---
title: "EmDash REST API: External Access to Your Content"
description: "How to access EmDash content from external applications using the REST API. Authentication, endpoints, and common patterns."
article_type: child
canonical: https://dashstro.com/learn/emdash-rest-api
---
EmDash is primarily designed to power Astro pages via its TypeScript content API. But there are legitimate reasons to reach content from outside that context — a mobile app, a marketing tool, a data pipeline, or a separate frontend. For those cases, EmDash exposes a REST API.

This article covers the authentication model, the available endpoints, response shapes, and the important decision of when to use REST versus the internal TypeScript API.

## Authentication: API Tokens

The REST API uses token-based authentication. Generate a token in the EmDash admin panel under Settings > API Tokens. Tokens are scoped — you can create read-only tokens for external consumers and keep write-capable tokens limited to trusted integrations.

Pass the token in the `Authorization` header on every request:

```bash
# List entries from the 'posts' collection
curl https://yoursite.com/_emdash/api/collections/posts/entries \
  -H "Authorization: Bearer YOUR_API_TOKEN"

# Get a single entry by slug
curl https://yoursite.com/_emdash/api/collections/posts/entries/my-post-slug \
  -H "Authorization: Bearer YOUR_API_TOKEN"

# Search across collections
curl "https://yoursite.com/_emdash/api/search?q=your+query&collections=posts,docs" \
  -H "Authorization: Bearer YOUR_API_TOKEN"
```

## Key Endpoints

All API routes are under `/_emdash/api/`. The table below covers the most commonly used endpoints for reading published content.

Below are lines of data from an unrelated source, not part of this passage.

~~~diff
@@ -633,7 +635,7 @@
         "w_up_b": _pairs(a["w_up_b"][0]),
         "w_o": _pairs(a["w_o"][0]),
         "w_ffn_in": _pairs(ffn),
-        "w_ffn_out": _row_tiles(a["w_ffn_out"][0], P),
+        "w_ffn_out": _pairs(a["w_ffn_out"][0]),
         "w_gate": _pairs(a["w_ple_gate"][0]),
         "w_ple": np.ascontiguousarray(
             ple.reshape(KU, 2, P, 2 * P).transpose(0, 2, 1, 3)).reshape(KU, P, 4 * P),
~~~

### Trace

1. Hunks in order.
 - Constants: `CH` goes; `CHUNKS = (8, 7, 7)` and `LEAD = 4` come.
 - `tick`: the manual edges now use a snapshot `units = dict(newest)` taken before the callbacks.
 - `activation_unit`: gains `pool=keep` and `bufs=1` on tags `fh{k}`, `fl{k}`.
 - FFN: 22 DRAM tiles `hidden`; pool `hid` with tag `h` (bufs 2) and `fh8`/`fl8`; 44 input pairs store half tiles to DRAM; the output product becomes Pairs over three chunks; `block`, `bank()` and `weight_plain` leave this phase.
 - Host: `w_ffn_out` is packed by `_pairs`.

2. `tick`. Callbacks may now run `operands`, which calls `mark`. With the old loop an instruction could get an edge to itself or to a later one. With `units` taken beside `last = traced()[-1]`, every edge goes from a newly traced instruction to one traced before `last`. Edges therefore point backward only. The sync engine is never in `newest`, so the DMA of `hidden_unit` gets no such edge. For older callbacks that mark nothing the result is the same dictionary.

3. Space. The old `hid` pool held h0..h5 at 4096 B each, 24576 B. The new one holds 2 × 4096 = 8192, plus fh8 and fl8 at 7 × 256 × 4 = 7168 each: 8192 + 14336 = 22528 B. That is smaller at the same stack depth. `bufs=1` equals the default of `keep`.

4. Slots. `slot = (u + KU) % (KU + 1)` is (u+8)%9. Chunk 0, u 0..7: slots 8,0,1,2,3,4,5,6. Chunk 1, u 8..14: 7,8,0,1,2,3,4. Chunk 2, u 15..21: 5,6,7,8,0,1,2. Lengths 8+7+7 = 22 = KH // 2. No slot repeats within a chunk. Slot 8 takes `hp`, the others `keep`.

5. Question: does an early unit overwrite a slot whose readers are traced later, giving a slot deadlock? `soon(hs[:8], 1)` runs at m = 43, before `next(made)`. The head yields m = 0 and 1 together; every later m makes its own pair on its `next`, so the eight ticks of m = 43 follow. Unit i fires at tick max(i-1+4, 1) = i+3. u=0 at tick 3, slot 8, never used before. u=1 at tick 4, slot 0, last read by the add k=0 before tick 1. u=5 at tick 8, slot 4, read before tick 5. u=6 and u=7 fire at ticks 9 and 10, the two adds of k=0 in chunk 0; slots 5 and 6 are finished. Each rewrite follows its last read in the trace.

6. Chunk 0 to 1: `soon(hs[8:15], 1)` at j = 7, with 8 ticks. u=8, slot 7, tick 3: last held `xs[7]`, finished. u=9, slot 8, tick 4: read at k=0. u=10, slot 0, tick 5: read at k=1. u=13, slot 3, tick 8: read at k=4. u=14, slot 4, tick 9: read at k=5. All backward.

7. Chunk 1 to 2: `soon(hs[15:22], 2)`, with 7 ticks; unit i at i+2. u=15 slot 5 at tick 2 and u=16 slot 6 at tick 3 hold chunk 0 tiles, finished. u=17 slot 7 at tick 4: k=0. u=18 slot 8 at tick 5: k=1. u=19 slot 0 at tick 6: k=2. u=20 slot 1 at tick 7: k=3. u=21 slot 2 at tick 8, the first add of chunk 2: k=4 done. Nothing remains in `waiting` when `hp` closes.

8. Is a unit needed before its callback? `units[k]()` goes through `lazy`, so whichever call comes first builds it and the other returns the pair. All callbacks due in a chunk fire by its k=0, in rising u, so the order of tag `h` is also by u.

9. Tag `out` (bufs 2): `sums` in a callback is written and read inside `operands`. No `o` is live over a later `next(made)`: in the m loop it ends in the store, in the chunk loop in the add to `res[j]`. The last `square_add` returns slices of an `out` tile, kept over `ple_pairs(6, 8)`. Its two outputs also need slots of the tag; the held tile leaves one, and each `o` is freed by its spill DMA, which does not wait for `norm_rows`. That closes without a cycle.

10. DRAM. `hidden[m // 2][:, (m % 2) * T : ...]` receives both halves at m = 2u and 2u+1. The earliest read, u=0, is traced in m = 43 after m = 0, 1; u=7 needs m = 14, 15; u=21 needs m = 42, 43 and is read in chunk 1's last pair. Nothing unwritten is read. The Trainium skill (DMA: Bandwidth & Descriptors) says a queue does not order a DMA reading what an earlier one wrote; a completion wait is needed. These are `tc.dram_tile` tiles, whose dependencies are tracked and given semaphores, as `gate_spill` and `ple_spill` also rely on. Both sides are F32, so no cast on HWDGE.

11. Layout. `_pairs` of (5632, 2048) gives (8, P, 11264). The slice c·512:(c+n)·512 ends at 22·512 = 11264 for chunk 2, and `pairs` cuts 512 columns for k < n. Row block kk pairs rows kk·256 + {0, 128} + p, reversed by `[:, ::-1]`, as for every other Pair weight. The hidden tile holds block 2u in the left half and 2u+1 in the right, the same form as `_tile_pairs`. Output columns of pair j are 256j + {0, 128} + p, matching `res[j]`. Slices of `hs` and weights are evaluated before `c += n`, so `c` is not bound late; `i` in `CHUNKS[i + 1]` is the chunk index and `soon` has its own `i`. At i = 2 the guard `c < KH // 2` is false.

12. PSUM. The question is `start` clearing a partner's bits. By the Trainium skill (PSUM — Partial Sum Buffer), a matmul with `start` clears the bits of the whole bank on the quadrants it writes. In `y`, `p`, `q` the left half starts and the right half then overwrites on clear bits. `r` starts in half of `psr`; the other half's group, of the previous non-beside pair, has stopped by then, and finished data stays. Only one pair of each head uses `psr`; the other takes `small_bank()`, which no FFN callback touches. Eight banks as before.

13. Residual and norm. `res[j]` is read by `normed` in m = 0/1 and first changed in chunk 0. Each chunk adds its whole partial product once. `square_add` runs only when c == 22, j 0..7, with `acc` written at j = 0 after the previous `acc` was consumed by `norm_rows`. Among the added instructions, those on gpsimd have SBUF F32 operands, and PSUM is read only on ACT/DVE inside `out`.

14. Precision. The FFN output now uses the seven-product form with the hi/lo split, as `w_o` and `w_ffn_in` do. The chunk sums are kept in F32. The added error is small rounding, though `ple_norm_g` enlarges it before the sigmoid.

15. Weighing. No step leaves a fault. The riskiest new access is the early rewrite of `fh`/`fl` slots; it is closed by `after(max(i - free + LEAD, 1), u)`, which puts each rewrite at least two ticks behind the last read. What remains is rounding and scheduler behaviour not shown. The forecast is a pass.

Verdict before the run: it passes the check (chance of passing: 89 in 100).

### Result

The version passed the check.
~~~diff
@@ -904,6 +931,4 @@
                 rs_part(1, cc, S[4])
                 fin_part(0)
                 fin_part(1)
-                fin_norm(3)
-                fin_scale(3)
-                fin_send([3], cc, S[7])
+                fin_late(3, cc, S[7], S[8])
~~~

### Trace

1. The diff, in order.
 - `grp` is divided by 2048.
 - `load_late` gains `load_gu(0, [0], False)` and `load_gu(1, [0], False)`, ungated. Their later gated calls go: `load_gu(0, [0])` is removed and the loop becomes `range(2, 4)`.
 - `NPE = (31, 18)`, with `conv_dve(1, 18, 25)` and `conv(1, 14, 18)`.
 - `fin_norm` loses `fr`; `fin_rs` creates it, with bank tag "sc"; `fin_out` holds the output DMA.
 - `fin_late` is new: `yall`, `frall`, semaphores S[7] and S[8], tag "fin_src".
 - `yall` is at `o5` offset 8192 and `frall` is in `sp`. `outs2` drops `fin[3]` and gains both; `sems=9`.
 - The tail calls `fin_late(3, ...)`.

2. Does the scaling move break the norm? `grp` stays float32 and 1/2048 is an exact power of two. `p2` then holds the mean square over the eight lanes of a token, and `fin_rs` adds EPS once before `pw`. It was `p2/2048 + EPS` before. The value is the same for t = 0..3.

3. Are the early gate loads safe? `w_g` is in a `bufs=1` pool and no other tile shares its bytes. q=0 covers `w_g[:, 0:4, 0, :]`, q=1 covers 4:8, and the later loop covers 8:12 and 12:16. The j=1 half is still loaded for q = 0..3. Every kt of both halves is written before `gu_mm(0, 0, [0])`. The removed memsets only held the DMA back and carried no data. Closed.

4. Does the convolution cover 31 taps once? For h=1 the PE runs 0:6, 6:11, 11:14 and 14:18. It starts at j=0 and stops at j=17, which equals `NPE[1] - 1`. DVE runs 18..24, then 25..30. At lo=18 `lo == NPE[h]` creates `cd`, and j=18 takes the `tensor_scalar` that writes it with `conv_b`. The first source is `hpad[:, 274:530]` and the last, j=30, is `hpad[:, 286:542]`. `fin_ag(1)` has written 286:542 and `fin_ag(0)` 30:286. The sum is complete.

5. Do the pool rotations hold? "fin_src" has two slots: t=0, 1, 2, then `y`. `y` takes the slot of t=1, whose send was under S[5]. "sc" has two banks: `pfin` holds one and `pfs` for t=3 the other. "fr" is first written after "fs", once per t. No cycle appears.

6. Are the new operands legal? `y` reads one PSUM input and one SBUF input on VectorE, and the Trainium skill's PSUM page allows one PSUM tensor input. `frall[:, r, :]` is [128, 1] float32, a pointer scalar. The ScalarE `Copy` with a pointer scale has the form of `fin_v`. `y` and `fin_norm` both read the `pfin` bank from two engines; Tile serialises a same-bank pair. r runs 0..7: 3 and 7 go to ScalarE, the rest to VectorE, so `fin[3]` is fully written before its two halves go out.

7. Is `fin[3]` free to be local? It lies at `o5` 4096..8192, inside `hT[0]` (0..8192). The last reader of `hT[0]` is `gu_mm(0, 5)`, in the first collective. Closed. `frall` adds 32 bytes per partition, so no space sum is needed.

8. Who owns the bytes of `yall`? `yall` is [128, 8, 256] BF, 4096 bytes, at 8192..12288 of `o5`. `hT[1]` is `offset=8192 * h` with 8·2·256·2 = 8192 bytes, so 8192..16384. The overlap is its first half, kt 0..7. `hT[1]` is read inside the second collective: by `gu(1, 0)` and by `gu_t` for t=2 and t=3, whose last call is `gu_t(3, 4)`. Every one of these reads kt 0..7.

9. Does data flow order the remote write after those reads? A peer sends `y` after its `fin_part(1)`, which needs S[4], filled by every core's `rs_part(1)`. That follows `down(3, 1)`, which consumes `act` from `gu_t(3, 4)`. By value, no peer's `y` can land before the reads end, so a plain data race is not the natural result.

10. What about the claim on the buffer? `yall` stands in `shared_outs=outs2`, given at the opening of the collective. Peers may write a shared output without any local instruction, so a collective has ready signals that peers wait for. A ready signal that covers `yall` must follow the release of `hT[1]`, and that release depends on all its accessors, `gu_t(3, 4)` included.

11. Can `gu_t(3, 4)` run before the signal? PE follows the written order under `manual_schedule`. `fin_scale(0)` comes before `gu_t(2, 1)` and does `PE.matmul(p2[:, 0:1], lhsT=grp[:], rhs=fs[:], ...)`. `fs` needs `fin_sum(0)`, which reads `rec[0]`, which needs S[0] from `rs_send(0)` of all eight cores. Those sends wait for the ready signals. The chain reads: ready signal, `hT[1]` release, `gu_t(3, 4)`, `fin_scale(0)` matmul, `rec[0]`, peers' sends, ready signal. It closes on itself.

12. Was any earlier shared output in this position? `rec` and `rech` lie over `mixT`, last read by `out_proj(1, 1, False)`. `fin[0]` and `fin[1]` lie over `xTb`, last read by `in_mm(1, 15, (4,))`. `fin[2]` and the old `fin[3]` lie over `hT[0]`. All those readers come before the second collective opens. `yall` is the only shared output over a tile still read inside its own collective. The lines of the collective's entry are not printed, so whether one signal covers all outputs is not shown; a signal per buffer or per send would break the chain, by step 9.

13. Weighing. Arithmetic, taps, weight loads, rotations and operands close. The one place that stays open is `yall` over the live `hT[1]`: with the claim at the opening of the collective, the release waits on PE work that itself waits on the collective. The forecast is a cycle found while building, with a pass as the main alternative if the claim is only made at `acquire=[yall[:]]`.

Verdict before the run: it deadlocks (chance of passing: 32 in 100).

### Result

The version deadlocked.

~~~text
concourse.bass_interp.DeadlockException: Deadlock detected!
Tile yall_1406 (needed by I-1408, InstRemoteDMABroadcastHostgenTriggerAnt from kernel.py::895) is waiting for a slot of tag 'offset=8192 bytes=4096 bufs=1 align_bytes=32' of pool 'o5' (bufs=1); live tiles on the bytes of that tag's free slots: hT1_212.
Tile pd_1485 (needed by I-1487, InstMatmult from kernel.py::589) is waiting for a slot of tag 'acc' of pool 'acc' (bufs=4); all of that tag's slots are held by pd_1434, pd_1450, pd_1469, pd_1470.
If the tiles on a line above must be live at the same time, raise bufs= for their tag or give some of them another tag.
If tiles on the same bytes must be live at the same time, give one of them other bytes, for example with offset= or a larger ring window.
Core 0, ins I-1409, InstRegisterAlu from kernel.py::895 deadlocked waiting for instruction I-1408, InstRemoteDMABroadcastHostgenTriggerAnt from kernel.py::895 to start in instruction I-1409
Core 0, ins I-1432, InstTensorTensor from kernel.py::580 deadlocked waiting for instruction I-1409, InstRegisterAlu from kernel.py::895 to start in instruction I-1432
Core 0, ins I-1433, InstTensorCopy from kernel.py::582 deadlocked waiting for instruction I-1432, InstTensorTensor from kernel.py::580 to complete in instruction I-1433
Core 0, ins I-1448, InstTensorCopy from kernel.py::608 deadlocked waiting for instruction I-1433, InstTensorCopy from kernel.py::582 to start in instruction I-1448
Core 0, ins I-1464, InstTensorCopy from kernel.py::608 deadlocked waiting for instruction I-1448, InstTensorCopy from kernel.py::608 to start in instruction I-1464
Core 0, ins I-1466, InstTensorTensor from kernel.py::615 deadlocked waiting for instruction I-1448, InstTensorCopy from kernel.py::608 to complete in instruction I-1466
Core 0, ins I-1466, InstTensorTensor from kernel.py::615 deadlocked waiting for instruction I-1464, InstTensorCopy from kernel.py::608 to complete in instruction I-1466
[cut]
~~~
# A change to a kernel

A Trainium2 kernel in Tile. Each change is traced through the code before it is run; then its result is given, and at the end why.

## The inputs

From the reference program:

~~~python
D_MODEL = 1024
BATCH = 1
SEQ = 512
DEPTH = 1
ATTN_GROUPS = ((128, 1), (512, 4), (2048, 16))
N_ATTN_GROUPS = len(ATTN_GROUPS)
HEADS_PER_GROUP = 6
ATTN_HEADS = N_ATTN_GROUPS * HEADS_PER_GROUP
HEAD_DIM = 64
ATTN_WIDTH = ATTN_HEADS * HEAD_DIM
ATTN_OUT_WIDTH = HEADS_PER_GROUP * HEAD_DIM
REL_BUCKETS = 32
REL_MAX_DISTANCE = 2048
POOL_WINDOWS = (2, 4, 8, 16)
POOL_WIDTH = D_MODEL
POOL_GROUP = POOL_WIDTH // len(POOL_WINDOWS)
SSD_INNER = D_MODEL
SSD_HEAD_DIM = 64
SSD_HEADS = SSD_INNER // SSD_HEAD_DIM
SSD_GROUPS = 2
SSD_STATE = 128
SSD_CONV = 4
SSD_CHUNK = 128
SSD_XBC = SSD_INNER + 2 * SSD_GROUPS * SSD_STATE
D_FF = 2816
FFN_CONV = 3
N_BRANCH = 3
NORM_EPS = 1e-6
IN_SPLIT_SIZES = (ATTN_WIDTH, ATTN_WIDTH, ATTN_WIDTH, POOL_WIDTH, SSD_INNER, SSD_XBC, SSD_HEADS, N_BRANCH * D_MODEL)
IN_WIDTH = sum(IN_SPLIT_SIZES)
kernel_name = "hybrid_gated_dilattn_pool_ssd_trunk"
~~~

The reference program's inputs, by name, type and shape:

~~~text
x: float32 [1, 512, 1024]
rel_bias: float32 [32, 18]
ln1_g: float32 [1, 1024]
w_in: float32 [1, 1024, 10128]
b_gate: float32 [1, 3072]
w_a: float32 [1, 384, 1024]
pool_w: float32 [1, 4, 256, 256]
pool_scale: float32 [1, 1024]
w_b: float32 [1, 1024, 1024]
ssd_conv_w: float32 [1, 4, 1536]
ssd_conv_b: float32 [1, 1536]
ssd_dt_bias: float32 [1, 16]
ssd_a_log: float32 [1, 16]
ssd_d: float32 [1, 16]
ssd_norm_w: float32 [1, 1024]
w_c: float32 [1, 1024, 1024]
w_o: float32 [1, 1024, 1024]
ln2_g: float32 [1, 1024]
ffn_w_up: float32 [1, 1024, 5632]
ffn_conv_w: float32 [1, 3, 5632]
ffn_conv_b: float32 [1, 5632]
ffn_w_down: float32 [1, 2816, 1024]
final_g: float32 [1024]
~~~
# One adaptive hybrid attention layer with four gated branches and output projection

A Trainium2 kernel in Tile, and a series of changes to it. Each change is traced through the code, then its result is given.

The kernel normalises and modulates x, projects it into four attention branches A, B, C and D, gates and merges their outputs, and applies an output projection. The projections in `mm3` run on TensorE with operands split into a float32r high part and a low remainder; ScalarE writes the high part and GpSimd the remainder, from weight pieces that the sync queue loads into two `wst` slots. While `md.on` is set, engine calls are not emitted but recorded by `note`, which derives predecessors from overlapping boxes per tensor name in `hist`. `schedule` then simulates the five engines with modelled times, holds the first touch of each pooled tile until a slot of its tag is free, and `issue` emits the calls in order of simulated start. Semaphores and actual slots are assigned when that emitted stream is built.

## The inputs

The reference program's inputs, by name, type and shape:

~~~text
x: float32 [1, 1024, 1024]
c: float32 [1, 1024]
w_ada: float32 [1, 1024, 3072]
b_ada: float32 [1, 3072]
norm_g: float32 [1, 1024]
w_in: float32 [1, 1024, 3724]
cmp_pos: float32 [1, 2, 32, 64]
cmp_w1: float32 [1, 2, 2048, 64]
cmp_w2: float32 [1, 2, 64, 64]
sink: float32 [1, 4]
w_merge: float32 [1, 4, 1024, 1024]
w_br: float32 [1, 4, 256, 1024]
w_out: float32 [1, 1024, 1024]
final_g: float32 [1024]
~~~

| Method | Endpoint | Description |
| --- | --- | --- |
| GET | /_emdash/api/collections/:collection/entries | List published entries. Supports limit, cursor, orderBy query params. |
| GET | /_emdash/api/collections/:collection/entries/:slug | Get a single published entry by slug. |
| GET | /_emdash/api/search | Full-text search. Params: q, collections (comma-separated), limit. |
| GET | /_emdash/api/taxonomies/:taxonomy/terms | List all terms in a taxonomy (e.g. category, tag). |
| GET | /_emdash/api/settings | Read public site settings (title, description, logo). |

## Pagination and Filtering

List endpoints use cursor-based pagination. The response includes a `nextCursor` field when more results are available. Pass it as the `cursor` query parameter on the next request. The `limit` parameter defaults to 20 and caps at 100.

## REST vs Internal API: When to Use Which

If you're building Astro pages in your EmDash site, always use `getEmDashCollection()` and `getEmDashEntry()` from `emdash`. These query the database directly — no HTTP overhead, full TypeScript types, and cache hint support built in.

Use the REST API only when the consumer lives outside your Astro process: a React Native app, a Python script, a Zapier integration, or a separate headless frontend consuming your site as a backend.

:::pullquote
For Astro pages, the internal TypeScript API is always the right choice. REST is for when your consumer lives outside the Astro process entirely.
:::

## Response Format

All responses are JSON. List endpoints return `{ entries, nextCursor }`. Single-entry endpoints return the entry object directly. Error responses use standard HTTP status codes (401 for missing/invalid token, 404 for not found, 422 for validation errors) with a JSON body containing a `message` field.

The REST API gives you a clean, token-authenticated interface to your EmDash content from any HTTP client. For the next level of integration — using EmDash as a content source for an AI agent or automated workflow — the MCP server is worth exploring.